An alternative to keep track of both the exponent and the resulting power is to use a dictionary as in
powers = {0: Mod(1, p)}
for i in range(1, n + 1):
powers[i] = g * powers[i-1]
But this way, we still have a problem when searching if \(g^i\) is in the dictionary, as we have to search for it among the values, and not the keys! Dictionaries are optimized for searching the keys, so we need to turn things around a bit, swapping the key/value pairs above:
powers = {Mod(1, p): 0}
current_power = Mod(1, p)
for i in range(1, n + 1):
current_power *= g
powers[current_power] = i
So, now powers have key/value pairs of the form g^i: i and current_power has \(g^n\).
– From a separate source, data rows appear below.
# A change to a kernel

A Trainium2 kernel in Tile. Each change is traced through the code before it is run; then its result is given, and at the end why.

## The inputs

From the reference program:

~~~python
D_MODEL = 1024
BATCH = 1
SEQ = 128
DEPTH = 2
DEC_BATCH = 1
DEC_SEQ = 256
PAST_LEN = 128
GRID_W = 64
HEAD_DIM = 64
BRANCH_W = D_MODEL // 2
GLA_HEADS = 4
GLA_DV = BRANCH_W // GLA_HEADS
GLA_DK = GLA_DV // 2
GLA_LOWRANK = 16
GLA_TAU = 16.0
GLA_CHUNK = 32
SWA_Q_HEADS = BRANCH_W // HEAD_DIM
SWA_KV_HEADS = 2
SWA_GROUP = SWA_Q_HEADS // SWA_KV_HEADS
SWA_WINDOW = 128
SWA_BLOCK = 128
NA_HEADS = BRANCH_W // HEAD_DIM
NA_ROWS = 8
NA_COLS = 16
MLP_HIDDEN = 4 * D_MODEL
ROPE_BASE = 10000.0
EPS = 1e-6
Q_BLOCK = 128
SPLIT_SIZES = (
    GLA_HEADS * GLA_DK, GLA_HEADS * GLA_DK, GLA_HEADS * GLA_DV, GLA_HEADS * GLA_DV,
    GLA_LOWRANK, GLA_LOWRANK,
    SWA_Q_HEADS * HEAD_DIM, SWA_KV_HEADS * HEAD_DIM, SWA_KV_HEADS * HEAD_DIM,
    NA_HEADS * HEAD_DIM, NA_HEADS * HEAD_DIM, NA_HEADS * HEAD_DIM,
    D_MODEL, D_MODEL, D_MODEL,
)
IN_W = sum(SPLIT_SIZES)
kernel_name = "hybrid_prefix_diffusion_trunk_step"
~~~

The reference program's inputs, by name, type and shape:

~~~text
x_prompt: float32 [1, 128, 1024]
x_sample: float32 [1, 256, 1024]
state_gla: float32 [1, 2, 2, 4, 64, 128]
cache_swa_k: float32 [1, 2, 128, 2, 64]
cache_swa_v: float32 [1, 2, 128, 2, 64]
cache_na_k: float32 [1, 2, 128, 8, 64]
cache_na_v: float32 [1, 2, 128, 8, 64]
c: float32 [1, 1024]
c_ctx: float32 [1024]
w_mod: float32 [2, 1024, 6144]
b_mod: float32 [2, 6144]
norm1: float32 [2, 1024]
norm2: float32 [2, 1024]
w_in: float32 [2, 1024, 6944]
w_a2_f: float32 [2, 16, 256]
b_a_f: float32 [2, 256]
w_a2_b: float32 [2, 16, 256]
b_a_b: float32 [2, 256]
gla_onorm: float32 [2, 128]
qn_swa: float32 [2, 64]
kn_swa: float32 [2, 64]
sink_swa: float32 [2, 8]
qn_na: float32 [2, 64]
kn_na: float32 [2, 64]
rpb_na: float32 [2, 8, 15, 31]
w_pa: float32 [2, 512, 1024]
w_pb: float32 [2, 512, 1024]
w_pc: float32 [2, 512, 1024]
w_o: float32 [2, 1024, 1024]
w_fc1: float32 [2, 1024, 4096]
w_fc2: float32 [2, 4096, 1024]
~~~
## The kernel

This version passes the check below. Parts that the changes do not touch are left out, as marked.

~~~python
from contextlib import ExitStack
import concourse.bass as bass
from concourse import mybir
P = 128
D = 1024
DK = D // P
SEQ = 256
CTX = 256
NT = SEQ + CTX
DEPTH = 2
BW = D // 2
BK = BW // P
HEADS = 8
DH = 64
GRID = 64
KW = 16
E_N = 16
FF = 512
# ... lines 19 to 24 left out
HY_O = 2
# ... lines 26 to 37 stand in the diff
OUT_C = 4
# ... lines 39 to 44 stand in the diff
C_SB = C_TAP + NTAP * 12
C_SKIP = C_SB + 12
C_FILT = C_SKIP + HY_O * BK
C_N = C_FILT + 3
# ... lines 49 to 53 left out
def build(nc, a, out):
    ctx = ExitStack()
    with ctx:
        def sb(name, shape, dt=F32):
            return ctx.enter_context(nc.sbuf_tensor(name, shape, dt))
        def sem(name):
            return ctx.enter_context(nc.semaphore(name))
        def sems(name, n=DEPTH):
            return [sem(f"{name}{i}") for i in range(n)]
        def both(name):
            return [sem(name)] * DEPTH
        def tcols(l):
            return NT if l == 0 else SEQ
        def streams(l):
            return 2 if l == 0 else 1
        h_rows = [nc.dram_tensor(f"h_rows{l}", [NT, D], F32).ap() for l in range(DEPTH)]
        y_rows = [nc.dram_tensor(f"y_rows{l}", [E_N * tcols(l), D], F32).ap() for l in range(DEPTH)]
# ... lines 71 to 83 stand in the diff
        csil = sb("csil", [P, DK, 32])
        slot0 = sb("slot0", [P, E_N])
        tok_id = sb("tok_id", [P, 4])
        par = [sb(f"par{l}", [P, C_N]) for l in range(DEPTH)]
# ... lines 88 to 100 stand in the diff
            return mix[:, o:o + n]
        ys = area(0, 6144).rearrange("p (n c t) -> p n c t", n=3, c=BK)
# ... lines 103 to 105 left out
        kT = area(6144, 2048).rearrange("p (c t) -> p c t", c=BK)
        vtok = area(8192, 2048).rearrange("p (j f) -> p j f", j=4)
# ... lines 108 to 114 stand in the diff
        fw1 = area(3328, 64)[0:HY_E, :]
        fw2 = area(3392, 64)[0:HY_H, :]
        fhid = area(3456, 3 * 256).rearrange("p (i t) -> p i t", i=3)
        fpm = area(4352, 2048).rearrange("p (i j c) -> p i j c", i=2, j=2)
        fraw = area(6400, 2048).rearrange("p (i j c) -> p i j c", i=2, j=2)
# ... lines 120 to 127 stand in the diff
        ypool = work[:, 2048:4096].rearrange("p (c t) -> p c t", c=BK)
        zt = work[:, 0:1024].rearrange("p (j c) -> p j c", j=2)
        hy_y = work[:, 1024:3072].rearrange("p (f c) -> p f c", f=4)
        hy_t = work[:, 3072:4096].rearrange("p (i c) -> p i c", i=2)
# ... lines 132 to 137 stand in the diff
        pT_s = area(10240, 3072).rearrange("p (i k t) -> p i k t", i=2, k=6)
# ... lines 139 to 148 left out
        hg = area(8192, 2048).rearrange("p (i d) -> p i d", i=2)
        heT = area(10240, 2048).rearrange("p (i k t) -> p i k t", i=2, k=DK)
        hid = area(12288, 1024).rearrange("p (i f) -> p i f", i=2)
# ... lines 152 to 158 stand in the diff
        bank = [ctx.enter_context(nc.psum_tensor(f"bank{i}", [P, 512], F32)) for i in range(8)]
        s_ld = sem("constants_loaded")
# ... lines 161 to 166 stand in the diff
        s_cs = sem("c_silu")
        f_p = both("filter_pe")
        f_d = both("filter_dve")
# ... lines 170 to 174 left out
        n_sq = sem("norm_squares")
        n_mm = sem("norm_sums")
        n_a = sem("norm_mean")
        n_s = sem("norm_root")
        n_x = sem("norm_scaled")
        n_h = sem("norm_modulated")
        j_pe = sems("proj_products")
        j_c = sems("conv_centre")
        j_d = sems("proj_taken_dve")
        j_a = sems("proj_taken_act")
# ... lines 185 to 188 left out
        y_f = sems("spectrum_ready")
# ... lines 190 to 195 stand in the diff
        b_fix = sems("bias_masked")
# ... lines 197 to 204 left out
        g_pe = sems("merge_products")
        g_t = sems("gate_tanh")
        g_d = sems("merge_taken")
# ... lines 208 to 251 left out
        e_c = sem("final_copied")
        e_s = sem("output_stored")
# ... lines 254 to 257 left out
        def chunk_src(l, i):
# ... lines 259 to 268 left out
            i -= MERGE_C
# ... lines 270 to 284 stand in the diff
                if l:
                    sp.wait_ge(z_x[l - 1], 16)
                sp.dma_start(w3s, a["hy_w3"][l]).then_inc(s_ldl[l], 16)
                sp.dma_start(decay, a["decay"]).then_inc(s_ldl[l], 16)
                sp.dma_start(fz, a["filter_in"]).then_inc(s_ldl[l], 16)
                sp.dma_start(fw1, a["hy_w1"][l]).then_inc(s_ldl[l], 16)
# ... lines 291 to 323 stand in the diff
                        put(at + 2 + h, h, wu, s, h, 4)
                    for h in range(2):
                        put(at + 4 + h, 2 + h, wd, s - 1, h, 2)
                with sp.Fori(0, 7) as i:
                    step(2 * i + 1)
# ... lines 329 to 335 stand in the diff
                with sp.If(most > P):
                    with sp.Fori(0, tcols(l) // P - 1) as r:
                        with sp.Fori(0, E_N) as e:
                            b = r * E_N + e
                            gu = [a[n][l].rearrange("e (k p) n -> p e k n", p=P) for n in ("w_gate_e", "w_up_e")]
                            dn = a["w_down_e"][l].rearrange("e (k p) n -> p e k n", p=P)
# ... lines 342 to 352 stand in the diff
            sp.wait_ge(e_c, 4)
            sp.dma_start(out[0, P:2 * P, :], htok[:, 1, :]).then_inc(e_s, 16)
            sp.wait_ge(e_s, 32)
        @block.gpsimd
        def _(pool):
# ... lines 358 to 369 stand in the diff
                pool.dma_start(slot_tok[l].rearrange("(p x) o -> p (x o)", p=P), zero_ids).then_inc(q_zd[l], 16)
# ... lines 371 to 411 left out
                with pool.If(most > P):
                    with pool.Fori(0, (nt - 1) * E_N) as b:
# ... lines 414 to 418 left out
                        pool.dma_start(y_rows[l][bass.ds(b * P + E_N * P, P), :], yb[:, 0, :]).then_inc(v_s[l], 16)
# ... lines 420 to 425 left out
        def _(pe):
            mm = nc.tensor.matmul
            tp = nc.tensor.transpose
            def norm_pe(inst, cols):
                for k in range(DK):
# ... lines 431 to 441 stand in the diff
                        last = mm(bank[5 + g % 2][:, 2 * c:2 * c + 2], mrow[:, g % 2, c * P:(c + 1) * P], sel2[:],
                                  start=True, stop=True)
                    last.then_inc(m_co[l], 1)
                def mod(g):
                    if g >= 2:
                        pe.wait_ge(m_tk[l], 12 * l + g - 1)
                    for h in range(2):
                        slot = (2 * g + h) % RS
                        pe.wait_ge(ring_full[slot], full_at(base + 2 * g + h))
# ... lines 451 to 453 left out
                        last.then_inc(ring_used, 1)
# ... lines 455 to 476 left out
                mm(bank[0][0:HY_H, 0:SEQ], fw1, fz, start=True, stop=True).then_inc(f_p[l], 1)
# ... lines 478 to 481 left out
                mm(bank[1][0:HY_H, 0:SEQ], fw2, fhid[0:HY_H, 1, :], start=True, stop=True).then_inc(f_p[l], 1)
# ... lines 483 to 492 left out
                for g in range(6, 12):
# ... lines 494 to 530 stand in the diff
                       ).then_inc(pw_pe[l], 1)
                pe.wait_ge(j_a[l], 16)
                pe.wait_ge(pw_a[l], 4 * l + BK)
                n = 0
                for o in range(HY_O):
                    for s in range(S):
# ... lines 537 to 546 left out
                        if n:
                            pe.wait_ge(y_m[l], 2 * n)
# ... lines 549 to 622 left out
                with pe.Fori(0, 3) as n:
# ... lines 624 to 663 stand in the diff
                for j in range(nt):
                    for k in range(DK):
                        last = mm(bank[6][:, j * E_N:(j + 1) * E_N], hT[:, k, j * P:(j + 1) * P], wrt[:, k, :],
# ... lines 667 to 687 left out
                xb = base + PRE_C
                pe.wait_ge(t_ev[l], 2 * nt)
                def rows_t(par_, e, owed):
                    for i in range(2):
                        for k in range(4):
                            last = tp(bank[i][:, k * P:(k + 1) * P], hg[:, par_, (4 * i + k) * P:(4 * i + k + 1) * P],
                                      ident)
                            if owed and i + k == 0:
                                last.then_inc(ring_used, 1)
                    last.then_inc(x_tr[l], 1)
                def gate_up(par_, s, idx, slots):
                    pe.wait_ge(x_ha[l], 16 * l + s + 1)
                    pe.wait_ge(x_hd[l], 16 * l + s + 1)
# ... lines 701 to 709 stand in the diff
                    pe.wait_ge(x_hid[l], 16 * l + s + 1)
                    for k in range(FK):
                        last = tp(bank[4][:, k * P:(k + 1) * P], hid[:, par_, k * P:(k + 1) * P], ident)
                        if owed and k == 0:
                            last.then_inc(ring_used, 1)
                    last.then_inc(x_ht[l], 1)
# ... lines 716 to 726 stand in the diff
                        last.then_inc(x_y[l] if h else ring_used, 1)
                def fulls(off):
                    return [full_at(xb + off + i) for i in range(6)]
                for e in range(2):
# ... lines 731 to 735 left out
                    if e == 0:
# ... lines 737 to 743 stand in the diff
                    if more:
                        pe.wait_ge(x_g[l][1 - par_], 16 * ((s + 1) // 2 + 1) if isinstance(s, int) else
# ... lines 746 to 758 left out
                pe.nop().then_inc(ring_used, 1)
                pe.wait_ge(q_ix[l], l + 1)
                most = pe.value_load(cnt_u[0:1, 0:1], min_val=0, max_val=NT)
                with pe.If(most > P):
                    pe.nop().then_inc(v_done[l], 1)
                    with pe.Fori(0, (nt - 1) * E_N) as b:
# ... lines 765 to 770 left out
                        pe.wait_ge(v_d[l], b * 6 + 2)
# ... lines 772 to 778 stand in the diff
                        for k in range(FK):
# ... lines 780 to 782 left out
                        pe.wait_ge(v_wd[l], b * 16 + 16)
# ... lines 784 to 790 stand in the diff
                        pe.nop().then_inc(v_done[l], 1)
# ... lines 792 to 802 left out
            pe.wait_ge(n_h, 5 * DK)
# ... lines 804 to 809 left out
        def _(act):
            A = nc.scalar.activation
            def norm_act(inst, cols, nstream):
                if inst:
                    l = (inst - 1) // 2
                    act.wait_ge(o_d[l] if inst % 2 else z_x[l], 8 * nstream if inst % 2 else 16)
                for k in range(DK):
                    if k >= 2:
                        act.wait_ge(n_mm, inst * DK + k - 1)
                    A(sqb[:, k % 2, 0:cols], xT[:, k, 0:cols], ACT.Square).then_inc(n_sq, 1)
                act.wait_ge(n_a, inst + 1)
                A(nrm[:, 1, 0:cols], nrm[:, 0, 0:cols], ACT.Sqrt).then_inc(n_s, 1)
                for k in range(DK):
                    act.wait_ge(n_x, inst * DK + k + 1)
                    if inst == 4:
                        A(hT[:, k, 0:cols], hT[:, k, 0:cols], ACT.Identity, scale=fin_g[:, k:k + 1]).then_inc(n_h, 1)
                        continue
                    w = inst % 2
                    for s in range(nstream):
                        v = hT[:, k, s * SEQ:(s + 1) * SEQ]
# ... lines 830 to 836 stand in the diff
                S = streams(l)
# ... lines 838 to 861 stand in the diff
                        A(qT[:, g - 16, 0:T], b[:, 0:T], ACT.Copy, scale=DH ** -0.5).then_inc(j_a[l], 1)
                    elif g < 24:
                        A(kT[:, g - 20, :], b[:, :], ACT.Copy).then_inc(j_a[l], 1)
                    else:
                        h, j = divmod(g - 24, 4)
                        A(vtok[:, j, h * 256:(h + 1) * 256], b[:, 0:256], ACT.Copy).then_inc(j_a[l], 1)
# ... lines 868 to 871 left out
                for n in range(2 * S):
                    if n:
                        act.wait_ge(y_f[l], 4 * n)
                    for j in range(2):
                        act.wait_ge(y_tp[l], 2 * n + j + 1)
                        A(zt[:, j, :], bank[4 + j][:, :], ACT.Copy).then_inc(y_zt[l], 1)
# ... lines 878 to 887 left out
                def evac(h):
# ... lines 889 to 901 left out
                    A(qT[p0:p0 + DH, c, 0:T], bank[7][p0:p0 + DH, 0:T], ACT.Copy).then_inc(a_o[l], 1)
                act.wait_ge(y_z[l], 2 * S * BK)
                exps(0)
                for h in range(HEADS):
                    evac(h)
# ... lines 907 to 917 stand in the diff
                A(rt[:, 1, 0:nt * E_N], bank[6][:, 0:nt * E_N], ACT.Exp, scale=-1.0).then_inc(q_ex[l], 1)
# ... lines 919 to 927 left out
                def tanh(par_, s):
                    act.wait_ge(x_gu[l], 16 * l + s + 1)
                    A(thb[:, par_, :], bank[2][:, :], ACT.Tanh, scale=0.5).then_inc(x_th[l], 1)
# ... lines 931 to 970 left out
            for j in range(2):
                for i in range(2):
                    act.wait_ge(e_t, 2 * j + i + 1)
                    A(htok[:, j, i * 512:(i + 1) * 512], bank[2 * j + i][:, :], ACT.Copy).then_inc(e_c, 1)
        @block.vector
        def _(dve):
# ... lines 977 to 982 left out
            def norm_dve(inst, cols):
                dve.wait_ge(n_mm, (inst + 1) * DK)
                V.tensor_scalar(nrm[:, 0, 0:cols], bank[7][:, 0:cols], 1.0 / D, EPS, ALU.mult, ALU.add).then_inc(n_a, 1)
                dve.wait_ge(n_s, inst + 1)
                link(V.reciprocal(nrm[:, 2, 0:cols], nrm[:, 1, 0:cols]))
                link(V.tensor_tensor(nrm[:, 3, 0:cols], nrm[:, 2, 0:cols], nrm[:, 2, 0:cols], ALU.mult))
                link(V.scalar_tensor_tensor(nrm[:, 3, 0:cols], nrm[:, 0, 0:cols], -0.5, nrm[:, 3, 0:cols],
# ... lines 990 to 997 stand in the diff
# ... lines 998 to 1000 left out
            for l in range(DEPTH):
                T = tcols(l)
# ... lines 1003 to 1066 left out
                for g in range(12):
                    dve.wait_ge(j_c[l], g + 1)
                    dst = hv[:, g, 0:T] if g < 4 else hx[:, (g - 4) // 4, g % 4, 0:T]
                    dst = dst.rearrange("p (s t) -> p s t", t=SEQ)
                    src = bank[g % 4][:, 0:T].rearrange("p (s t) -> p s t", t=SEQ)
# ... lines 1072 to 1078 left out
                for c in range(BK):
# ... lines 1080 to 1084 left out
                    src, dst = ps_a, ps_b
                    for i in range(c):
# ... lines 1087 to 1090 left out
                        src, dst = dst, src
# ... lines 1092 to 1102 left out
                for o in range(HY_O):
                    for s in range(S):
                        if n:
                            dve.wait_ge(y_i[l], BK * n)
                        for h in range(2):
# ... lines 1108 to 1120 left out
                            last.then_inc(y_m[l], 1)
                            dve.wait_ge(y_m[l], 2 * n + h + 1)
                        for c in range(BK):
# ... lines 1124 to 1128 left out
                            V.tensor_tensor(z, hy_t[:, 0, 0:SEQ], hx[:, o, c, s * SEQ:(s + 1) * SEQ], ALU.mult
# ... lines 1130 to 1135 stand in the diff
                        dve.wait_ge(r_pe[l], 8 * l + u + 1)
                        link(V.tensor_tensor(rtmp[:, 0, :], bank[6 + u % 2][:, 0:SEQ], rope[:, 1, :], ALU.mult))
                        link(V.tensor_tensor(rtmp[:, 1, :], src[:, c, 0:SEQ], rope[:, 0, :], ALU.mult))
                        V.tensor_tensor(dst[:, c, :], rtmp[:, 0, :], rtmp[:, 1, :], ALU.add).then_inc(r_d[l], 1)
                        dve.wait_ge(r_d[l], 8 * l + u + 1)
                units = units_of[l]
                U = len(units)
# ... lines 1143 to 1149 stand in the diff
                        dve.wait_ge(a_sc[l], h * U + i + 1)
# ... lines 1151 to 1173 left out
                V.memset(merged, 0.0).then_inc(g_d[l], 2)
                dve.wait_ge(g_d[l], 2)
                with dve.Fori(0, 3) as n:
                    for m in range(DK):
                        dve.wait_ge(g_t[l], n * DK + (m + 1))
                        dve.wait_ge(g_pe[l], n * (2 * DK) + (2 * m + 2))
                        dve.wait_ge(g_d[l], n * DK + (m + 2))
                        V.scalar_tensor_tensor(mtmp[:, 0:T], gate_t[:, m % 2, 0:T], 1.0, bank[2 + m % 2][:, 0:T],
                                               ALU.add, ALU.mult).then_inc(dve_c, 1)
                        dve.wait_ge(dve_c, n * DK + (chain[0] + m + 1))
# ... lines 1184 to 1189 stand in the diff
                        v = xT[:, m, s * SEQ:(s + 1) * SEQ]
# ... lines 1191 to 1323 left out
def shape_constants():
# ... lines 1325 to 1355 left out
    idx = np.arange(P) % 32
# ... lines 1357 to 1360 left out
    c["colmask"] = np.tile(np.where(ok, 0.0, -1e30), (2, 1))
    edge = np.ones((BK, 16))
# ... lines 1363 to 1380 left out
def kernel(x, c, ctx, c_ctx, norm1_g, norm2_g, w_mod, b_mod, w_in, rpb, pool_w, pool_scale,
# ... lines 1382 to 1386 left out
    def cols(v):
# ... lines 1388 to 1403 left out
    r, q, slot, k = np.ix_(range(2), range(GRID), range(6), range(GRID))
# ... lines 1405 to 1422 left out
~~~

Our next step is to invert \(g^n\):
factor = current_power^(-1)
Finally we start computing \(h, h \cdot g^{-n}, h \cdot g^{-2n}, \ldots\) until we find a matching power or get to \(h \cdot g^{-n^2}\). Note that we can check if an element is a key in the dictionary with in:
current_value = h
for j in range(n + 1):
if current_value in powers:
i = powers[current_value]
x = (i + j * n) % N
print(f"Found {x = }.")
break
current_value *= factor
else:
print("The log does not exist.")
Found x = 1231.
Let’s double check that it worked:
h == g^x
True
Now, let’s see how long the whole process takes:
%%time
N = g.multiplicative_order()
n = floor(sqrt(N)) + 1
powers = {Mod(1, p): 0}
current_power = Mod(1, p)
for i in range(1, n + 1):
current_power *= g
powers[current_power] = i
factor = current_power^(-1)
current_value = h
for j in range(n + 1):
if current_value in powers:
i = powers[current_value]
x = (i + j * n) % N
print(f"Found {x = }.")
break
current_value *= factor
else:
print("The log does not exist.")
Found x = 1231.
CPU times: user 268 µs, sys: 40 µs, total: 308 µs
Wall time: 306 µs
Homework
In your homework you will write a discrete log function that takes some \(g\) and \(h\) as arguments and finds \(x\) such that \(h = g^x\), if it exists, and returns \(-1\) if it doesn’t. Most of the work is actually done above, you just have to adapt it to a function.